With a little regret, I'm writing this blog entry. These are my opinions only.
Ever since I've been a Linux user (and now developer) I've stuck with Redhat and Fedora.
Back in 2002 I was happily using Redhat 8.0, then 9, then FC1, FC2, FC3, FC4, FC5 as each were released.
I don't tend to install “distro-of-the-month” as Fedora always did what I needed.
Recently, Fedora has been annoying me (yes, I know some have solutions).
- YUM, pirut and yum-updatesd seem to want to fight with each other all the time.
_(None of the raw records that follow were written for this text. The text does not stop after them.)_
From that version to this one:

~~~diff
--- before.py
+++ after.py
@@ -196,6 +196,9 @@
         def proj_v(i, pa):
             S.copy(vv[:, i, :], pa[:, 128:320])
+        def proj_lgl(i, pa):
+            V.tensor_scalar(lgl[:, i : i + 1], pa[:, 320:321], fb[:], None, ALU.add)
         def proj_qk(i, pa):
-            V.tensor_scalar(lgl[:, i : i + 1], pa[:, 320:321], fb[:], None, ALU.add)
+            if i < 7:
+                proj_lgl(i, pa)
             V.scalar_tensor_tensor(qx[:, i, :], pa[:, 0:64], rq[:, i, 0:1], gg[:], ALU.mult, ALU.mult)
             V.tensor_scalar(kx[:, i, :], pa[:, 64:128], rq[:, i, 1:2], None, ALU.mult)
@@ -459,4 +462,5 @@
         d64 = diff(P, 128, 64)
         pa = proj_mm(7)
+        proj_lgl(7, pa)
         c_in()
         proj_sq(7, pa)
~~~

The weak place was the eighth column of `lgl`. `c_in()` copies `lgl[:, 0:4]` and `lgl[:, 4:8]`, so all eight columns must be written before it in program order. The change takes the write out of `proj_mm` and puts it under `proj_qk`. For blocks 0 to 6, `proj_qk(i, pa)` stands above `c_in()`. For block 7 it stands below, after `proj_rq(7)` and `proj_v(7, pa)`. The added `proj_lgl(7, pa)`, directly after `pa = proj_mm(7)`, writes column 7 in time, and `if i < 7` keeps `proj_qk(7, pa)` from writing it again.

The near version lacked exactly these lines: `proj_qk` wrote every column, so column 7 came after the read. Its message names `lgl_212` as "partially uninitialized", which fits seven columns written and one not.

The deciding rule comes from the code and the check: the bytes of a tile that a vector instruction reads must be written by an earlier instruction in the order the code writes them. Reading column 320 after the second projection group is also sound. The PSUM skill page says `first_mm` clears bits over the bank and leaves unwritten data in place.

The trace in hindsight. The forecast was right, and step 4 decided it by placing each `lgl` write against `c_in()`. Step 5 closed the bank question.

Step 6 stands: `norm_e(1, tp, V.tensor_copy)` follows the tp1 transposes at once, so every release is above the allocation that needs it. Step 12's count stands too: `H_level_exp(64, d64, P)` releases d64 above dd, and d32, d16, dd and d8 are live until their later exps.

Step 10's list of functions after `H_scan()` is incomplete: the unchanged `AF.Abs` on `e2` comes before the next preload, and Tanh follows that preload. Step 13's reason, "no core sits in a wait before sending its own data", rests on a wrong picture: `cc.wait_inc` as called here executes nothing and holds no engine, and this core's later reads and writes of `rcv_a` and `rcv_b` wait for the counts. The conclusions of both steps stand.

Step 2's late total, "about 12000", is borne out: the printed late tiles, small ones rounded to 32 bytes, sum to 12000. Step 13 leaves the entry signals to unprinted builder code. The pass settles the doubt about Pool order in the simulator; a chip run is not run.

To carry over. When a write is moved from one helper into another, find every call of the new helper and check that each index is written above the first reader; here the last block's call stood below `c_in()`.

This stuff should just work but the interaction seems very immature.
- It's a pain in the arse to use proprietary drivers (some hardware you don't get to choose).
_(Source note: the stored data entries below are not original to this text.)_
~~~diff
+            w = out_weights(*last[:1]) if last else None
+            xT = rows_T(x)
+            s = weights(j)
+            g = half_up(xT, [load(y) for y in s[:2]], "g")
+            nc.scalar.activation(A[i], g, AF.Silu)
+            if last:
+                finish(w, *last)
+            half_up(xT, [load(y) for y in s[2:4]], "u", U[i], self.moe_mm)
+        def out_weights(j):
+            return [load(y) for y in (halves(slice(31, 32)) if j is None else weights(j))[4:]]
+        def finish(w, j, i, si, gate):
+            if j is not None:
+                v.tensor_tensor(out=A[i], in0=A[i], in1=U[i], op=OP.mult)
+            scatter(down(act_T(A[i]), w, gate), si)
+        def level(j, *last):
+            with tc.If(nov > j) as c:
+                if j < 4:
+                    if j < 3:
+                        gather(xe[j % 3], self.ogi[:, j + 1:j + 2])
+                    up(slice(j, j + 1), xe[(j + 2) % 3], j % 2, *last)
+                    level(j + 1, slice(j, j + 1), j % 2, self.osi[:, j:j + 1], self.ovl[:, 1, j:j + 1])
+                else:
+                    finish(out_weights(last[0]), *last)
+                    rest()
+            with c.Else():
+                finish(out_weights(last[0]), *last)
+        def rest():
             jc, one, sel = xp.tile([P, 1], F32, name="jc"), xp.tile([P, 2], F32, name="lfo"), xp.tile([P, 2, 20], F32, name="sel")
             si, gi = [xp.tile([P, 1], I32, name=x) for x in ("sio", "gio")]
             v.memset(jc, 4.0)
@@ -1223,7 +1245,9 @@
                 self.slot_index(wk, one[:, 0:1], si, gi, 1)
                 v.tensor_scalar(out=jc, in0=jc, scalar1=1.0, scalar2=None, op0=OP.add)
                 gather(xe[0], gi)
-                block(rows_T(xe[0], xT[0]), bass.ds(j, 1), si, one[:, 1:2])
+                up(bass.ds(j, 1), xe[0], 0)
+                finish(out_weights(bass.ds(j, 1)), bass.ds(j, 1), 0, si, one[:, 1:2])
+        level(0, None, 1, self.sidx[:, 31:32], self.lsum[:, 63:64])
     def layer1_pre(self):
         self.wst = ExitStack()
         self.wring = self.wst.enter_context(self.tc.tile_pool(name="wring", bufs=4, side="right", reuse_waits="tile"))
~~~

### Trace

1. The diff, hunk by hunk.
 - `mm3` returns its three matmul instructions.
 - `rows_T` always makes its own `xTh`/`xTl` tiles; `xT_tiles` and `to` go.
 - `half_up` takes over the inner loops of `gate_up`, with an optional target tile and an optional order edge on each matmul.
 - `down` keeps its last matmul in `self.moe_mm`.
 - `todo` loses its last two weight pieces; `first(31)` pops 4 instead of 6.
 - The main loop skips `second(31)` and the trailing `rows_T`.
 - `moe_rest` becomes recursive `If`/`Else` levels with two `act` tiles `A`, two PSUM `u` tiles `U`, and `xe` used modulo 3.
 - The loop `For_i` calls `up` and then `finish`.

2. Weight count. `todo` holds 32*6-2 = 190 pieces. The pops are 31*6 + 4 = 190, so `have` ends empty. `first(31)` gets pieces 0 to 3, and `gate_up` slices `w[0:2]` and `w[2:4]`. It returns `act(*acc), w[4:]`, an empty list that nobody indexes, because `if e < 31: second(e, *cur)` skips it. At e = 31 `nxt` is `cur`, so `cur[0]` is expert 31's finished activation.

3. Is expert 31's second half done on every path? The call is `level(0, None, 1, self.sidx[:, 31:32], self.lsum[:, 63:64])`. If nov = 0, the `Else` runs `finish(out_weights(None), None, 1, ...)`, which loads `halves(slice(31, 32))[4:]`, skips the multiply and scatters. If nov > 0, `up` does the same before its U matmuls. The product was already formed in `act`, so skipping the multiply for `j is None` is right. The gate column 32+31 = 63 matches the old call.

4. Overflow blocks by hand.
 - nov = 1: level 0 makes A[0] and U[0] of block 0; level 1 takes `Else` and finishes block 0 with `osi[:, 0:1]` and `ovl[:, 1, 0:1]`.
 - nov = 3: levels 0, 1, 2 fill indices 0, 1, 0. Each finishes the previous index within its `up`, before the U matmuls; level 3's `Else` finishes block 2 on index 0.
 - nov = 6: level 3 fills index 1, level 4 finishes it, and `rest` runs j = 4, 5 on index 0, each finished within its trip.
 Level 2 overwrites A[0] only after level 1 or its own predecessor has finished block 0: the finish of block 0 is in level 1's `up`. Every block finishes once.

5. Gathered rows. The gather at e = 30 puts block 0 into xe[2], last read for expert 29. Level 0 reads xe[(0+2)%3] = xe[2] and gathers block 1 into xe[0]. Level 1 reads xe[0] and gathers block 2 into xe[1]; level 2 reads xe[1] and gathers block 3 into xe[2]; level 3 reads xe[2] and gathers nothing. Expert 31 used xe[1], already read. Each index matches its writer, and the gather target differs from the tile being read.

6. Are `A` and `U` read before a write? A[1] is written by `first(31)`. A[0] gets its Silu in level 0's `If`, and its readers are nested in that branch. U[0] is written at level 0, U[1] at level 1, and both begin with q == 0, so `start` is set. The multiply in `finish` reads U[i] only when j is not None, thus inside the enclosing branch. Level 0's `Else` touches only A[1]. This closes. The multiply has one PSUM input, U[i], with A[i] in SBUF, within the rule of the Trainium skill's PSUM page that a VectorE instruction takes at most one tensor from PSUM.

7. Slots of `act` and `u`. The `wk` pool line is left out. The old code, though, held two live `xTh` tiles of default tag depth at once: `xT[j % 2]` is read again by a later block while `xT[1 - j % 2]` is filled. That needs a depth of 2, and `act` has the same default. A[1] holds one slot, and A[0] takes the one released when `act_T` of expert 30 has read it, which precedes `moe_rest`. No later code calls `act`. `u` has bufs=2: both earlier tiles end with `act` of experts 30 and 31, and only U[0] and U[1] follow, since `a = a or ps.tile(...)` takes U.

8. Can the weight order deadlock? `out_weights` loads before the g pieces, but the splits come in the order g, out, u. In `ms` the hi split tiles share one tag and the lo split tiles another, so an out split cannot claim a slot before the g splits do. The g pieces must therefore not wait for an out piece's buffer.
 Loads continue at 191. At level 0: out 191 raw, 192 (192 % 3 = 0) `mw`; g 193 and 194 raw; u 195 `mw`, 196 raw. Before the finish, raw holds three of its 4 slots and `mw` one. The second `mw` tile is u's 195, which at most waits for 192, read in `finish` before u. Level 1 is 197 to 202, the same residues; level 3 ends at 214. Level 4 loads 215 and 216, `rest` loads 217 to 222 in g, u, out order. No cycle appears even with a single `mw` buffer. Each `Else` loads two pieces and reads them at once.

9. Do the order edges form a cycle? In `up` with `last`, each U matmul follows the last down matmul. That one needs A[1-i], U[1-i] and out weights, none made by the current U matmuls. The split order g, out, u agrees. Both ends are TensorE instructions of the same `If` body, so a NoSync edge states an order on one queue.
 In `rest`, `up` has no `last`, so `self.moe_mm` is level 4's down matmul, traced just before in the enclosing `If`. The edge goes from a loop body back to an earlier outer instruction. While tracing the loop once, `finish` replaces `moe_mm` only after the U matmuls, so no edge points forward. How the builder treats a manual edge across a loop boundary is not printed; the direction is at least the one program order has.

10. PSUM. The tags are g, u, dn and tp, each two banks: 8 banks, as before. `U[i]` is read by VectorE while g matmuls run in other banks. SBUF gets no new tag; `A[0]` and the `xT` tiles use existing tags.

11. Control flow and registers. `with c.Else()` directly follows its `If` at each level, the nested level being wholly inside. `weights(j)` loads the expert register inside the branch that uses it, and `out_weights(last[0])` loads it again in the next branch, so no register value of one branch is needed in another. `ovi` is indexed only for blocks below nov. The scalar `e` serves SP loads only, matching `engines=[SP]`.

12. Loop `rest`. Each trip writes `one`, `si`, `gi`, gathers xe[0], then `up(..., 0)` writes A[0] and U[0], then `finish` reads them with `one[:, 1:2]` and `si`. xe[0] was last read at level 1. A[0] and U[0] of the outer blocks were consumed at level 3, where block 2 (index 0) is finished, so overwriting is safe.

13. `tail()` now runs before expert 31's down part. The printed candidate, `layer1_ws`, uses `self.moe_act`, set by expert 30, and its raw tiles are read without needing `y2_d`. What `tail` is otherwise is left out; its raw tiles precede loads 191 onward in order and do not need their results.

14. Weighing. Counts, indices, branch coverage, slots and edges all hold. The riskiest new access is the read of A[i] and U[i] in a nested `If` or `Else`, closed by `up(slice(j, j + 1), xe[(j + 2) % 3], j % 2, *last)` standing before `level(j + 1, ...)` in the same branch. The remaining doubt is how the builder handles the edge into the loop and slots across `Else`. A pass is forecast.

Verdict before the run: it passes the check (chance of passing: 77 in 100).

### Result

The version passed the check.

- Sometimes I need to access NTFS stuff on my windows partition.
- Fedora Extras is growing all the time, but it is still no match to the packagers of debian.
- A single broken rpm/yum transaction hoses my entire system.
- Mirror balancing never worked, and often the yum update would just fail or worse, hang.
- I was compiling kernel.org kernels by hand to get all my hardware working.
- Upgrading from stable version to stable version / rawhide using yum sometimes breaks horribly.
So I gave Ubuntu Edgy 2 weeks on my new laptop, vowing to return to Fedora if I found I couldn't do certain things.
Things that have been great:
- Hardware that just works, or that works correctly after installing firmware.
- apt-get, it's faster that yum and seems to just work, Plus no meta-data downloading just to install one quick package.
- NTFS volumes that work out of the box.
- No arguing over what belongs in extras and core.
- One CD installer, that doubles as a live CD. This is amazing.
- The concept of soft-deps, i.e. where a package can “suggest” another but not depend on it. Very sane IMO.
- Ability to install modified DSDT easily without hacking the kernel.
- More random oddball packages (that I need for Uni) than in extras.
- Less licence hassle. Yup, enable the multiverse and restricted repo, and done.
- Synaptic. It's so much more mature than pirut. And it's easy and quick to use.
- Community response. I've got better response from Ubuntu dev's in launchpad than I did in Redhat bugzilla.
- Sane menus. I want to see Firefox and Evolution in my menus rather than “Web browser” and “Email”
- Boot speed. Not sure what the Ubuntu guys have done, but it's 4 seconds quicker to get me to the login window.
Things that have been less great:
- Less patches tend to go upstream from Ubuntu than Fedora in my opinion.
- Compiling a .deb seems very complicated to me compared to a .rpm.
- No compiz support out of the box.
- The horror of xorg.conf is back. Fedora seemed to detect stuff automatically which is more sane.
- No root user. Not sure this is a good thing or a bad thing. sudo seems to do what I want.
- The grub screen is hideous compared to the Fedora boot artwork. (bug filed)
- The Ubuntu shutdown is slower by one second.
So, after a couple of weeks, I can't imagine going back to Fedora, which is a little bit worrying.
Don't get this wrong, I love Fedora and think Redhat as a company are great, but I think Ubuntu is more the distro for me at the moment.